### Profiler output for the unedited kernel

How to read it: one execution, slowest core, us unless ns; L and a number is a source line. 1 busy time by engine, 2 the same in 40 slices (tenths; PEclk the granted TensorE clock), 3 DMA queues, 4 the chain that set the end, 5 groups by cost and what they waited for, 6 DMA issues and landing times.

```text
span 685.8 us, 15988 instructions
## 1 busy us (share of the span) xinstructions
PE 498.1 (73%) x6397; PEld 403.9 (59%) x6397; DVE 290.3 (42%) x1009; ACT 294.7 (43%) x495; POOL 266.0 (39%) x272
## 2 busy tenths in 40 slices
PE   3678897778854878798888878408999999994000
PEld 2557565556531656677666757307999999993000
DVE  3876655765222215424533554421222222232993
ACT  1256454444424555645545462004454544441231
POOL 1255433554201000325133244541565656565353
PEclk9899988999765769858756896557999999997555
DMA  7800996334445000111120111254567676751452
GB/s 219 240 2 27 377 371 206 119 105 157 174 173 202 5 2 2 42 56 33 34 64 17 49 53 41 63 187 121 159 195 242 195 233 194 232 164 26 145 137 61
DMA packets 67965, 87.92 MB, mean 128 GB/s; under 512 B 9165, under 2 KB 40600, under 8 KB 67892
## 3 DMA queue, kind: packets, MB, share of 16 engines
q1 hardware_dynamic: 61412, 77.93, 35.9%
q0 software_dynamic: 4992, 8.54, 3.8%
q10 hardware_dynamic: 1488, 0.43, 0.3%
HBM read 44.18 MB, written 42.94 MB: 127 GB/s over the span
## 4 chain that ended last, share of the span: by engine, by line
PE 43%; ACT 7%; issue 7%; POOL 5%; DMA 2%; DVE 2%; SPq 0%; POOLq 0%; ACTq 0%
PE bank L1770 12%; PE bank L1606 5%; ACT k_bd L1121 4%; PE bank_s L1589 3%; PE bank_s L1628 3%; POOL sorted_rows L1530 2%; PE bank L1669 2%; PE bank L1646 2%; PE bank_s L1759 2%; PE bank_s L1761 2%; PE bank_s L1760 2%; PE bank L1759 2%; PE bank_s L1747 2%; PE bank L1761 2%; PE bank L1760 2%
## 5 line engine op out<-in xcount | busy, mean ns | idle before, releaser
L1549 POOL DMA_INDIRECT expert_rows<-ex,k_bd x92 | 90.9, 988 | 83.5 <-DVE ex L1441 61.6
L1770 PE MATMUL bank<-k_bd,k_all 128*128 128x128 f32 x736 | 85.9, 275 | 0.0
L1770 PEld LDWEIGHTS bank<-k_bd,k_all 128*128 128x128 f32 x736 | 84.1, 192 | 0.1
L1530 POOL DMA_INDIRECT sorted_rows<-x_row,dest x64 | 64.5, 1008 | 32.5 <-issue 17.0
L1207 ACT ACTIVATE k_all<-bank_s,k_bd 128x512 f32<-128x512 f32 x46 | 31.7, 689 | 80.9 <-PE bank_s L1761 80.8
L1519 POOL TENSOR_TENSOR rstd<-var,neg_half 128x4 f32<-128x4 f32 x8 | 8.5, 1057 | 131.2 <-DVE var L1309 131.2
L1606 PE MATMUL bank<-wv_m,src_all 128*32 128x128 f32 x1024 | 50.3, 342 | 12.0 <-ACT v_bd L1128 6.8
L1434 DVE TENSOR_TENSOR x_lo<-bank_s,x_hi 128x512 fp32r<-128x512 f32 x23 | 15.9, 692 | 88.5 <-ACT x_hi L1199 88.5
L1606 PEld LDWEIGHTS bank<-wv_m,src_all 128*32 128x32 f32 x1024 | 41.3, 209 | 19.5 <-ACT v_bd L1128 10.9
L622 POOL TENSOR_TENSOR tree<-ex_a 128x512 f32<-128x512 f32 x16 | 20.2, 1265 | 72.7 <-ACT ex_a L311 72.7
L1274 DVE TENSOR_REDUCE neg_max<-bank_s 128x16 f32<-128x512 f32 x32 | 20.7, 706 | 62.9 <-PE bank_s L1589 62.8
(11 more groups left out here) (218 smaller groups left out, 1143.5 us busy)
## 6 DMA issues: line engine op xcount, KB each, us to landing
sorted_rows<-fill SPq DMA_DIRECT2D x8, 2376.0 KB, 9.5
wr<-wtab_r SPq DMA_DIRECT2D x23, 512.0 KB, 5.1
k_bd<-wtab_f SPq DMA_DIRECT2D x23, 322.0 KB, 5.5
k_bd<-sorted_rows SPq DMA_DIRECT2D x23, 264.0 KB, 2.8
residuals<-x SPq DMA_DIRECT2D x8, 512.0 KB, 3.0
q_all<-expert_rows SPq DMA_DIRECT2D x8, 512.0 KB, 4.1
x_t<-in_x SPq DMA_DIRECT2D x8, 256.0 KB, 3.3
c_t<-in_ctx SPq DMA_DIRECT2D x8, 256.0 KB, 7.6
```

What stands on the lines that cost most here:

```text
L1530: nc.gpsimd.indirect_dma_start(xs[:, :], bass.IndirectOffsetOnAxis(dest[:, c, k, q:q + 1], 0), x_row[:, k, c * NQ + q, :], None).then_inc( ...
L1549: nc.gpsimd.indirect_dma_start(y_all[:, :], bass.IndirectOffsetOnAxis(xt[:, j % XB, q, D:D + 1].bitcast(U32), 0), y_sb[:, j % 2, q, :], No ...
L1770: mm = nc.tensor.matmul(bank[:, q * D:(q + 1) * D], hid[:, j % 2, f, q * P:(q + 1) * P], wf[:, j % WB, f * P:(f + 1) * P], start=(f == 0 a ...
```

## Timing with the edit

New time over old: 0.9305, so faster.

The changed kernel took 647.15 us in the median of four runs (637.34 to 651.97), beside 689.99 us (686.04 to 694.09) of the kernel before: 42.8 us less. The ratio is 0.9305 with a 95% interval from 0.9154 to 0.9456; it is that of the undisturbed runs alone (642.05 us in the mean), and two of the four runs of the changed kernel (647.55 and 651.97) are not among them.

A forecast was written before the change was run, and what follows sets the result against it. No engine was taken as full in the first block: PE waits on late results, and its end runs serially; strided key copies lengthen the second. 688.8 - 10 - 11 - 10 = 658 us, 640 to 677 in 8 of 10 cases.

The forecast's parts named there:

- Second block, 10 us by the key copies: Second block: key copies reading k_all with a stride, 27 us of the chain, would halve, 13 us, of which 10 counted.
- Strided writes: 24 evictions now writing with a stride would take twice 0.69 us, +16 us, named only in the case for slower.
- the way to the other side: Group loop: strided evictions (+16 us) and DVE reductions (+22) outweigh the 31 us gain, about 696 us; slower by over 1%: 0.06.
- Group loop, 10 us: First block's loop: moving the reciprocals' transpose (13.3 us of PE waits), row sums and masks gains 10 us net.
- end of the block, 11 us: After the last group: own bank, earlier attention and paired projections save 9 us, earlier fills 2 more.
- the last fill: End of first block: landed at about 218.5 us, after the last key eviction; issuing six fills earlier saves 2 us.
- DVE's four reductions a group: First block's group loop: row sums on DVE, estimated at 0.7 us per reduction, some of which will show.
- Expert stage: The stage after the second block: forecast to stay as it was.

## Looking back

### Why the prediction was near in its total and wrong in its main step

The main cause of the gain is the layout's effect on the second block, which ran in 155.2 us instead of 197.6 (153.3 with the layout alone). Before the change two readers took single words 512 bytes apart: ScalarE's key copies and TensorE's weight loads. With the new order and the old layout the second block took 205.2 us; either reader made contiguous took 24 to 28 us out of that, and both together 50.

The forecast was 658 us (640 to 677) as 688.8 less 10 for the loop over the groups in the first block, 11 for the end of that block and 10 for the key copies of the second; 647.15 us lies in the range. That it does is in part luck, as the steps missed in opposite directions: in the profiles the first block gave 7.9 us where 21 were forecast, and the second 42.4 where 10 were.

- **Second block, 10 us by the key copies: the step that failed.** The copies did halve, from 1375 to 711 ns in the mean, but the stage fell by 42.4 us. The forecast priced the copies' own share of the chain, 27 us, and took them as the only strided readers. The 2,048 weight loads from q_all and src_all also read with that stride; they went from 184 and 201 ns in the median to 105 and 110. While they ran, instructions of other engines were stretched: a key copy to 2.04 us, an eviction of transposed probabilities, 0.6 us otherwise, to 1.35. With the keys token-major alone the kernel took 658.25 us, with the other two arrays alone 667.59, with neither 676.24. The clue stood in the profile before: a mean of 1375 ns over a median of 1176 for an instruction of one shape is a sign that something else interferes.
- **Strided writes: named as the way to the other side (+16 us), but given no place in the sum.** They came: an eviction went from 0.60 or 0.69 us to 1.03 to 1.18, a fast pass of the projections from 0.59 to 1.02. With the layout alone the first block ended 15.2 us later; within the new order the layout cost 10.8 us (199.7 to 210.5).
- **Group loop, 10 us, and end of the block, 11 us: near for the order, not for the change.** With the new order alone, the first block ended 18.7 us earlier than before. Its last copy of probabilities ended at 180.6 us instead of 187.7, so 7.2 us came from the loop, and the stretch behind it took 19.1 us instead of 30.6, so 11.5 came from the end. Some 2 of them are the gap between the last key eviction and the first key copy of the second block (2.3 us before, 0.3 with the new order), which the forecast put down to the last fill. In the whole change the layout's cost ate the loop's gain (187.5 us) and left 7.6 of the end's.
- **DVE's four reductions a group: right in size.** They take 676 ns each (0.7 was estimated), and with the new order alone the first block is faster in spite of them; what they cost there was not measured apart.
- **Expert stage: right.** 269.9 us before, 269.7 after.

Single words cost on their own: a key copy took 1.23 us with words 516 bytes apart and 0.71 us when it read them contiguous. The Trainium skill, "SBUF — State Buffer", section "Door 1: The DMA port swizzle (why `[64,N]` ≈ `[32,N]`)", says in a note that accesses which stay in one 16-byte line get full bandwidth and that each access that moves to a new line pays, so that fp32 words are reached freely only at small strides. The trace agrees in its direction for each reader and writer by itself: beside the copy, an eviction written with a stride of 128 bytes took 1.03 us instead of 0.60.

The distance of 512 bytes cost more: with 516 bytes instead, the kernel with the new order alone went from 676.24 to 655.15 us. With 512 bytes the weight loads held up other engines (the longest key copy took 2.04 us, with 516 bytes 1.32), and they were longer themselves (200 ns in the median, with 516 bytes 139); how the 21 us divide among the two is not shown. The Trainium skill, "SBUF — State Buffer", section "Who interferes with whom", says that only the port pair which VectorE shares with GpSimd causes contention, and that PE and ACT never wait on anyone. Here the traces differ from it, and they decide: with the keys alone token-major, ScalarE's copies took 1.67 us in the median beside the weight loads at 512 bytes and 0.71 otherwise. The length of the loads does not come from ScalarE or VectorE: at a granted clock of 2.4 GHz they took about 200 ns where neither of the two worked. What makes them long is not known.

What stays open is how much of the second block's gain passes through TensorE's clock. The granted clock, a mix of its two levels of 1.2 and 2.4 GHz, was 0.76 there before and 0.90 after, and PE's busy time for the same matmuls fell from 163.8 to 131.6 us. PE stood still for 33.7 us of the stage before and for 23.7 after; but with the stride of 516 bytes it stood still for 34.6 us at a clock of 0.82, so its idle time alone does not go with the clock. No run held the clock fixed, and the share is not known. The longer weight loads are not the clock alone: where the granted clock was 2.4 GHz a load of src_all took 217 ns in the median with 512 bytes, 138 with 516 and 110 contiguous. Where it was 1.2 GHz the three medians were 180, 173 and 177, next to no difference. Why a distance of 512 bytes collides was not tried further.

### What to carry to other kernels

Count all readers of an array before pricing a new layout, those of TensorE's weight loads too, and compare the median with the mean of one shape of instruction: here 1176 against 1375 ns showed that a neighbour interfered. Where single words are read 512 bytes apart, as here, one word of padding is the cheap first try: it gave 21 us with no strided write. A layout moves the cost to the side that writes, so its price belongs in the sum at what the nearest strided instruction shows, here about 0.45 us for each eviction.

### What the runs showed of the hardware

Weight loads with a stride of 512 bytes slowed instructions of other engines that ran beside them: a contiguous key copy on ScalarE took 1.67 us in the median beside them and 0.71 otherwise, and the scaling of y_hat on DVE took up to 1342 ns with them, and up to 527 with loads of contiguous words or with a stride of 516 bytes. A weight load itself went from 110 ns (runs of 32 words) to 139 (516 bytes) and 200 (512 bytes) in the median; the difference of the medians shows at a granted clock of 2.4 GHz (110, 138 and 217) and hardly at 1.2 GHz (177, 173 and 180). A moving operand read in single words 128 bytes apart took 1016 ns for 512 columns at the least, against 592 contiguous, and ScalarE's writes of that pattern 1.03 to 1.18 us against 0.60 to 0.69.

### How to complete this task
Starting with the line above that holds "### Why the" and stopping with the line that holds "The forecast was", reproduce each line exactly, omitting all other lines.

### The completed task
### Why the prediction was near in its total and wrong in its main step

The main cause of the gain is the layout's effect on the second block, which ran in 155.2 us instead of 197.6 (153.3 with the layout alone). Before the change two readers took single words 512 bytes apart: ScalarE's key copies and TensorE's weight loads. With the new order and the old layout the second block took 205.2 us; either reader made contiguous took 24 to 28 us out of that, and both together 50.

The forecast was 658 us (640 to 677) as 688.8 less 10 for the loop over the groups in the first block, 11 for the end of that block and 10 for the key copies of the second; 647.15 us lies in the range. That it does is in part luck, as the steps missed in opposite directions: in the profiles the first block gave 7.9 us where 21 were forecast, and the second 42.4 where 10 were.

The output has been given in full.